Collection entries
*** Block opens ***

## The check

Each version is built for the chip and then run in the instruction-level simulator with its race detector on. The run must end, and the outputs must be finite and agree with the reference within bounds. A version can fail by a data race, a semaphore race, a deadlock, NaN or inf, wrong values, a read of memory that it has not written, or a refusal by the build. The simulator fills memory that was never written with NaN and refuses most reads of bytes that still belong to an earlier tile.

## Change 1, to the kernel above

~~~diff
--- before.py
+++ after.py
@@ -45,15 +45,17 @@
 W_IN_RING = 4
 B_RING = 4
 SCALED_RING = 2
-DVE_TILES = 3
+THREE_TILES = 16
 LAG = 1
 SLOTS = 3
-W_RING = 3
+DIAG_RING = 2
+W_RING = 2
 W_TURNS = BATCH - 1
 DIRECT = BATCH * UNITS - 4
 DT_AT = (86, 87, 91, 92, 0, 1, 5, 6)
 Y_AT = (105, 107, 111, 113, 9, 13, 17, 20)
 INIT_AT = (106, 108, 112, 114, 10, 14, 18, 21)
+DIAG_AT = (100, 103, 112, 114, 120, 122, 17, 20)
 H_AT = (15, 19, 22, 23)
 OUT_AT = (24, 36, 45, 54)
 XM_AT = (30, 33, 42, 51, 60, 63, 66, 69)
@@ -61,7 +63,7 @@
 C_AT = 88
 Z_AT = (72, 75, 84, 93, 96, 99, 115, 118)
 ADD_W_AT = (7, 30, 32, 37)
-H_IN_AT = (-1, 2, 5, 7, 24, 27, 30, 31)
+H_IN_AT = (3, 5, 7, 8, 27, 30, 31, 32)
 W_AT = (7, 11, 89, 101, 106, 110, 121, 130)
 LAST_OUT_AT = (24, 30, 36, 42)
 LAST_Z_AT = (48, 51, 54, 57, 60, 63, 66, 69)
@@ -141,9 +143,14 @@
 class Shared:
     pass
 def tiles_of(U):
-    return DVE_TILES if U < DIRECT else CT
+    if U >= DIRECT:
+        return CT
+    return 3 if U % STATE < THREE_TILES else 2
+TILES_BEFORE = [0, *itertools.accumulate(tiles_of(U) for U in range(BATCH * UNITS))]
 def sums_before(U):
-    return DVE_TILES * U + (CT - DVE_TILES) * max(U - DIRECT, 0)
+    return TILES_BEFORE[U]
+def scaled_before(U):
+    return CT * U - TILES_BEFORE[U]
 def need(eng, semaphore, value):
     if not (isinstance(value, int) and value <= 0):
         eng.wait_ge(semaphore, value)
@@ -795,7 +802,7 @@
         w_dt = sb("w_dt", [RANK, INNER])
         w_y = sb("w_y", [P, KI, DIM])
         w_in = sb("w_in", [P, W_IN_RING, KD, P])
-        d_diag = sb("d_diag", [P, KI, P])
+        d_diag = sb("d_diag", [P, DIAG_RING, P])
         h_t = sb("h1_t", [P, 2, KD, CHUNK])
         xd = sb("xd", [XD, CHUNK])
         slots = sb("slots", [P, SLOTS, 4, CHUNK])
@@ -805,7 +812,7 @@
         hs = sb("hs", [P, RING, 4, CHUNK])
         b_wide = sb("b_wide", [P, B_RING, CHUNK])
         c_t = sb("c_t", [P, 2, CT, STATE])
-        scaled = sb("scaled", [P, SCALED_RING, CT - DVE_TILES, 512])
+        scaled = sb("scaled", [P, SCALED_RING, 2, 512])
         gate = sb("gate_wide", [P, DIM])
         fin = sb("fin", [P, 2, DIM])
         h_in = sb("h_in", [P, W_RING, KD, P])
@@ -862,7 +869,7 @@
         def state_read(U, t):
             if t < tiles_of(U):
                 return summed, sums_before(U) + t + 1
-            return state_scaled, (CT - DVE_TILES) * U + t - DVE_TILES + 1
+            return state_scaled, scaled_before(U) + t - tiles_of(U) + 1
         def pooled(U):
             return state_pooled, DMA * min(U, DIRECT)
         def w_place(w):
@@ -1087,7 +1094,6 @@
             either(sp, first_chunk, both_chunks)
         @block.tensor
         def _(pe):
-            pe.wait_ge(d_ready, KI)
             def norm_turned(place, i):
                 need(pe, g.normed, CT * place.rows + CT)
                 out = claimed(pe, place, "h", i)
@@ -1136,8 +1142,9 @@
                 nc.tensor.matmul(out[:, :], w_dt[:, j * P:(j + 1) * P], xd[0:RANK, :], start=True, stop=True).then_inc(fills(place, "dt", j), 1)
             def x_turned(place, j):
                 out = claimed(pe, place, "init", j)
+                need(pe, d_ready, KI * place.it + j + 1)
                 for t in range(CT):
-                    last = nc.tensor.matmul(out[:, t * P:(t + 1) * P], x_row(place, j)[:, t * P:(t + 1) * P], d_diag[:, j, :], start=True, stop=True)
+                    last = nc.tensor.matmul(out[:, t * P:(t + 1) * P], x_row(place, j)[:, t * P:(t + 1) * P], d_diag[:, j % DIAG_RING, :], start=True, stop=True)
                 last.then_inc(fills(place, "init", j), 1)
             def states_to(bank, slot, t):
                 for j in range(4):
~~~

*** Block closes ***

What this task involves -> An exact restatement of all the entries above is needed.

Written answer ->
## The check

Each version is built for the chip and then run in the instruction-level simulator with its race detector on. The run must end, and the outputs must be finite and agree with the reference within bounds. A version can fail by a data race, a semaphore race, a deadlock, NaN or inf, wrong values, a read of memory that it has not written, or a refusal by the build. The simulator fills memory that was never written with NaN and refuses most reads of bytes that still belong to an earlier tile.

## Change 1, to the kernel above

~~~diff
--- before.py
+++ after.py
@@ -45,15 +45,17 @@
 W_IN_RING = 4
 B_RING = 4
 SCALED_RING = 2
-DVE_TILES = 3
+THREE_TILES = 16
 LAG = 1
 SLOTS = 3
-W_RING = 3
+DIAG_RING = 2
+W_RING = 2
 W_TURNS = BATCH - 1
 DIRECT = BATCH * UNITS - 4
 DT_AT = (86, 87, 91, 92, 0, 1, 5, 6)
 Y_AT = (105, 107, 111, 113, 9, 13, 17, 20)
 INIT_AT = (106, 108, 112, 114, 10, 14, 18, 21)
+DIAG_AT = (100, 103, 112, 114, 120, 122, 17, 20)
 H_AT = (15, 19, 22, 23)
 OUT_AT = (24, 36, 45, 54)
 XM_AT = (30, 33, 42, 51, 60, 63, 66, 69)
@@ -61,7 +63,7 @@
 C_AT = 88
 Z_AT = (72, 75, 84, 93, 96, 99, 115, 118)
 ADD_W_AT = (7, 30, 32, 37)
-H_IN_AT = (-1, 2, 5, 7, 24, 27, 30, 31)
+H_IN_AT = (3, 5, 7, 8, 27, 30, 31, 32)
 W_AT = (7, 11, 89, 101, 106, 110, 121, 130)
 LAST_OUT_AT = (24, 30, 36, 42)
 LAST_Z_AT = (48, 51, 54, 57, 60, 63, 66, 69)
@@ -141,9 +143,14 @@
 class Shared:
     pass
 def tiles_of(U):
-    return DVE_TILES if U < DIRECT else CT
+    if U >= DIRECT:
+        return CT
+    return 3 if U % STATE < THREE_TILES else 2
+TILES_BEFORE = [0, *itertools.accumulate(tiles_of(U) for U in range(BATCH * UNITS))]
 def sums_before(U):
-    return DVE_TILES * U + (CT - DVE_TILES) * max(U - DIRECT, 0)
+    return TILES_BEFORE[U]
+def scaled_before(U):
+    return CT * U - TILES_BEFORE[U]
 def need(eng, semaphore, value):
     if not (isinstance(value, int) and value <= 0):
         eng.wait_ge(semaphore, value)
@@ -795,7 +802,7 @@
         w_dt = sb("w_dt", [RANK, INNER])
         w_y = sb("w_y", [P, KI, DIM])
         w_in = sb("w_in", [P, W_IN_RING, KD, P])
-        d_diag = sb("d_diag", [P, KI, P])
+        d_diag = sb("d_diag", [P, DIAG_RING, P])
         h_t = sb("h1_t", [P, 2, KD, CHUNK])
         xd = sb("xd", [XD, CHUNK])
         slots = sb("slots", [P, SLOTS, 4, CHUNK])
@@ -805,7 +812,7 @@
         hs = sb("hs", [P, RING, 4, CHUNK])
         b_wide = sb("b_wide", [P, B_RING, CHUNK])
         c_t = sb("c_t", [P, 2, CT, STATE])
-        scaled = sb("scaled", [P, SCALED_RING, CT - DVE_TILES, 512])
+        scaled = sb("scaled", [P, SCALED_RING, 2, 512])
         gate = sb("gate_wide", [P, DIM])
         fin = sb("fin", [P, 2, DIM])
         h_in = sb("h_in", [P, W_RING, KD, P])
@@ -862,7 +869,7 @@
         def state_read(U, t):
             if t < tiles_of(U):
                 return summed, sums_before(U) + t + 1
-            return state_scaled, (CT - DVE_TILES) * U + t - DVE_TILES + 1
+            return state_scaled, scaled_before(U) + t - tiles_of(U) + 1
         def pooled(U):
             return state_pooled, DMA * min(U, DIRECT)
         def w_place(w):
@@ -1087,7 +1094,6 @@
             either(sp, first_chunk, both_chunks)
         @block.tensor
         def _(pe):
-            pe.wait_ge(d_ready, KI)
             def norm_turned(place, i):
                 need(pe, g.normed, CT * place.rows + CT)
                 out = claimed(pe, place, "h", i)
@@ -1136,8 +1142,9 @@
                 nc.tensor.matmul(out[:, :], w_dt[:, j * P:(j + 1) * P], xd[0:RANK, :], start=True, stop=True).then_inc(fills(place, "dt", j), 1)
             def x_turned(place, j):
                 out = claimed(pe, place, "init", j)
+                need(pe, d_ready, KI * place.it + j + 1)
                 for t in range(CT):
-                    last = nc.tensor.matmul(out[:, t * P:(t + 1) * P], x_row(place, j)[:, t * P:(t + 1) * P], d_diag[:, j, :], start=True, stop=True)
+                    last = nc.tensor.matmul(out[:, t * P:(t + 1) * P], x_row(place, j)[:, t * P:(t + 1) * P], d_diag[:, j % DIAG_RING, :], start=True, stop=True)
                 last.then_inc(fills(place, "init", j), 1)
             def states_to(bank, slot, t):
                 for j in range(4):
~~~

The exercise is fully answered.